Department of Immunology, University of Manitoba, Winnipeg, MB, Canada.
Manitoba Centre for Proteomics and Systems Biology, Department of Internal Medicine, University of Manitoba, Winnipeg, MB, Canada.
Cytokine. 2023 Dec;172:156414. doi: 10.1016/j.cyto.2023.156414. Epub 2023 Nov 1.

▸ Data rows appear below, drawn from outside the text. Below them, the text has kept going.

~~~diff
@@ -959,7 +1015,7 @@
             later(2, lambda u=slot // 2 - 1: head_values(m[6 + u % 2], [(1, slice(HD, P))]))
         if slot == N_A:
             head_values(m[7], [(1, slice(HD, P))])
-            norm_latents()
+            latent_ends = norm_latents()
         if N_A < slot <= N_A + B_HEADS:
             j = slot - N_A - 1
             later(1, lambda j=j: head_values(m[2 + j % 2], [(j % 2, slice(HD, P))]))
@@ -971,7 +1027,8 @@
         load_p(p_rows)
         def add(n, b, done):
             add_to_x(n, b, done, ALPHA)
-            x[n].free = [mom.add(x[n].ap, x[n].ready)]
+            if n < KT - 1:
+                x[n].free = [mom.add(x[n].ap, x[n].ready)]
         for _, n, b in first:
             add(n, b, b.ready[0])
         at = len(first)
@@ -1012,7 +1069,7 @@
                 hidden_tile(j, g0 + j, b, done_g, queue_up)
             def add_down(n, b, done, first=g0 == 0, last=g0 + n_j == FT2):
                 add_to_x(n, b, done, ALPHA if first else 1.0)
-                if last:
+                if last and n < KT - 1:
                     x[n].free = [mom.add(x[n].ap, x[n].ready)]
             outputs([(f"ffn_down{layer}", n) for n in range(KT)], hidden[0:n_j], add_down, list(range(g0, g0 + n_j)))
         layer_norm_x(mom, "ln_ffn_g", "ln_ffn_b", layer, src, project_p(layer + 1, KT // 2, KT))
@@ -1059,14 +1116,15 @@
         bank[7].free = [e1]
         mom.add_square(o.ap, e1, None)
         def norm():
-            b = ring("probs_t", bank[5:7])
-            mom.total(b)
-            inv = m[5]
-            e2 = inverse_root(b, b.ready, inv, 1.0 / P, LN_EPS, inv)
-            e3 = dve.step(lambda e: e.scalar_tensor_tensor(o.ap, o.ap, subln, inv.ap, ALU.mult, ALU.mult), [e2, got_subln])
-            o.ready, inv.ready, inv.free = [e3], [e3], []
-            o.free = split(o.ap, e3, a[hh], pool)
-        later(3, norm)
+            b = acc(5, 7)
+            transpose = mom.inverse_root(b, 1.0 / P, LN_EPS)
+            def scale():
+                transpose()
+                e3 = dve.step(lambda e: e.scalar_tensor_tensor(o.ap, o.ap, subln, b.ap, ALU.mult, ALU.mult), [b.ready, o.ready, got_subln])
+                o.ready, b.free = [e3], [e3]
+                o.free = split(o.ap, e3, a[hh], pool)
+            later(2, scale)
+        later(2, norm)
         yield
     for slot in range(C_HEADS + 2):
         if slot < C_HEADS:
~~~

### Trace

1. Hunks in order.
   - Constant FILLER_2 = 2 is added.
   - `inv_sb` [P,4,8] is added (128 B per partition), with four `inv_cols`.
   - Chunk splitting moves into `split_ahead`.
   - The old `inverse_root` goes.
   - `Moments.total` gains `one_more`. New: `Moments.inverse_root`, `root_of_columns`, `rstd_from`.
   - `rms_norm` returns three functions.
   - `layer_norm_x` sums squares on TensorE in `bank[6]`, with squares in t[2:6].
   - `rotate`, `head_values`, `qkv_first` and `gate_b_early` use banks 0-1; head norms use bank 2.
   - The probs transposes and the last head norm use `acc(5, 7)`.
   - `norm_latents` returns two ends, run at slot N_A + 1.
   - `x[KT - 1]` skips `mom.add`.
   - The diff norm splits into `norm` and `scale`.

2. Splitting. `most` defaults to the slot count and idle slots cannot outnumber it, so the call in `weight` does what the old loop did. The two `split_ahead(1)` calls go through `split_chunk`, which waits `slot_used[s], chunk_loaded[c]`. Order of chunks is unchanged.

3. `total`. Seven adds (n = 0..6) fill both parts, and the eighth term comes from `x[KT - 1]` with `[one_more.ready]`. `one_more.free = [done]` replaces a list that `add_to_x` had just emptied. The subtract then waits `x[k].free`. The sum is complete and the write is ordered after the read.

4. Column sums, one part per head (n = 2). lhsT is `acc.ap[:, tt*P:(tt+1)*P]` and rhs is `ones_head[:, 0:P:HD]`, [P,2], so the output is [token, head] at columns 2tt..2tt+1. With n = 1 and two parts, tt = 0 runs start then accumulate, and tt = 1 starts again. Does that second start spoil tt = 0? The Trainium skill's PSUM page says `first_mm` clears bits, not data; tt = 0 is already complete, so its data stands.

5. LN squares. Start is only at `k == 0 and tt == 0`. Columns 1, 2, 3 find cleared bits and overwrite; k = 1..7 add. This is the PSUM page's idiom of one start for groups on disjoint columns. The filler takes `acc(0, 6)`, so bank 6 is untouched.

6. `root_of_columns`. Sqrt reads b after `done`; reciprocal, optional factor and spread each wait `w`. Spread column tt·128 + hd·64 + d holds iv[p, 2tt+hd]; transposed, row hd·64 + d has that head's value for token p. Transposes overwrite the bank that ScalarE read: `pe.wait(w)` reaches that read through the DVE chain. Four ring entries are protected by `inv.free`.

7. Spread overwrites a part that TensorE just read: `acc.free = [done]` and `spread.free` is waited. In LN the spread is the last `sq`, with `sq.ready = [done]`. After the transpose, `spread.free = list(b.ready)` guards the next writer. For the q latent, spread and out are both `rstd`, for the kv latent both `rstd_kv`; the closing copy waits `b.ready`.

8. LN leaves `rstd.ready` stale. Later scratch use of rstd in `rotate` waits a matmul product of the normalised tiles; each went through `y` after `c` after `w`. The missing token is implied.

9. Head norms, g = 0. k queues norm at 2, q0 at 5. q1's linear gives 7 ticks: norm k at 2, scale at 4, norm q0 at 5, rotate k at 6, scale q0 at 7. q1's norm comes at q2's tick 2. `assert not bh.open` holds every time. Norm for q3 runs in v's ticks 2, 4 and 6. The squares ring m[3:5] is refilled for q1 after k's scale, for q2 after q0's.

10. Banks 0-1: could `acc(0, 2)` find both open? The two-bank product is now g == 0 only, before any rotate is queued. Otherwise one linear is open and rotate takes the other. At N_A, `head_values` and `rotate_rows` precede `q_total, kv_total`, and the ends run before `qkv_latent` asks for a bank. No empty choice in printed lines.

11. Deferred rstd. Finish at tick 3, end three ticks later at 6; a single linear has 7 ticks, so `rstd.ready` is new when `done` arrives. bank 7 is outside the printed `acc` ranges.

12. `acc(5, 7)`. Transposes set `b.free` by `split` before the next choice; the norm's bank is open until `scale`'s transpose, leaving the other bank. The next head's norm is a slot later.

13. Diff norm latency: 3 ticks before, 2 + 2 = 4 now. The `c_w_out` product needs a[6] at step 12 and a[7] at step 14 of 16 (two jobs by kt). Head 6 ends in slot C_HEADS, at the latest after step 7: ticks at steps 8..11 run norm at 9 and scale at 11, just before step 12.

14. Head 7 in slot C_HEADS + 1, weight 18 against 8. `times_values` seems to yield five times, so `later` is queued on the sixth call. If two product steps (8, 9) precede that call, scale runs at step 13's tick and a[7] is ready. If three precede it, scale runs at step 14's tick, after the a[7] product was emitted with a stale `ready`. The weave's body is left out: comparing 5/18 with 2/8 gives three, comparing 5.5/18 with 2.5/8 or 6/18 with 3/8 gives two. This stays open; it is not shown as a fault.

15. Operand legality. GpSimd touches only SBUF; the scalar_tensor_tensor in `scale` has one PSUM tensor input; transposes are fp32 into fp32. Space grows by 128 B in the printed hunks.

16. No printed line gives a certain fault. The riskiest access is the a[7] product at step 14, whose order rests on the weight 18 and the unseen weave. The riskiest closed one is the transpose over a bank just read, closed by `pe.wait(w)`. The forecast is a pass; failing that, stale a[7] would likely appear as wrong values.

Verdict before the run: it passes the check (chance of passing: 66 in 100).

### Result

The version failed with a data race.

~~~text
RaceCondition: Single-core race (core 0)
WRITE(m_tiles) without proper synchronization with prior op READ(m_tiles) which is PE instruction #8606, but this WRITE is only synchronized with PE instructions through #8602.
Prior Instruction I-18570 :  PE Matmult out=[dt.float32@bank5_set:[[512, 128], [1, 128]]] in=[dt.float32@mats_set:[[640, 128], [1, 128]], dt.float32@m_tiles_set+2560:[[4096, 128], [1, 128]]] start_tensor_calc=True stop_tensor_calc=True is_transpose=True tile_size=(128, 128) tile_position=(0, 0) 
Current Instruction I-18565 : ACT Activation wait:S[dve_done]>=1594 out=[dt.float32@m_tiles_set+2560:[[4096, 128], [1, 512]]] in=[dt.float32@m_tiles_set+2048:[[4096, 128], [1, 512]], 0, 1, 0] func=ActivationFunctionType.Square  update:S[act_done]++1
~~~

IL-33 is an alarmin produced by stromal cells and is known to promote airway inflammation. IL-33 is a critical mediator of steroid-unresponsiveness in severe asthma. We have previously shown that IFNγ, a cytokine known to be elevated in airway inflammation and severe asthma, enhances the abundance of IL-33 in bronchial epithelial cells. Previous studies have shown that environmental insults such as particulate matter results in activation of the aryl hydrocarbon receptor (AhR) and IL-33 production. However, the role of AhR in cytokine-mediated IL-33 production is unknown. In this study, we demonstrate that the knockdown of AhR results in significant decrease in IFNγ-mediated IL-33 production and phosphorylation of STAT1 (Y701), in human bronchial epithelial cells. The findings of this report suggest that AhR may be an essential component in IFNγ-mediated IL-33 production in the lungs.
IL-33 是基质细胞产生的警报素,已知可促进气道炎症。IL-33 是严重哮喘中类固醇无反应的关键介质。我们之前已经表明,细胞因子 IFNγ,已知在气道炎症和严重哮喘中升高,可增强支气管上皮细胞中 IL-33 的丰度。先前的研究表明,环境损伤如颗粒物会导致芳香烃受体 (AhR) 的激活和 IL-33 的产生。然而,AhR 在细胞因子介导的 IL-33 产生中的作用尚不清楚。在这项研究中,我们证明 AhR 的敲低导致人支气管上皮细胞中 IFNγ 介导的 IL-33 产生和 STAT1(Y701)磷酸化显著减少。本报告的结果表明,AhR 可能是 IFNγ 介导的肺部 IL-33 产生中的重要组成部分。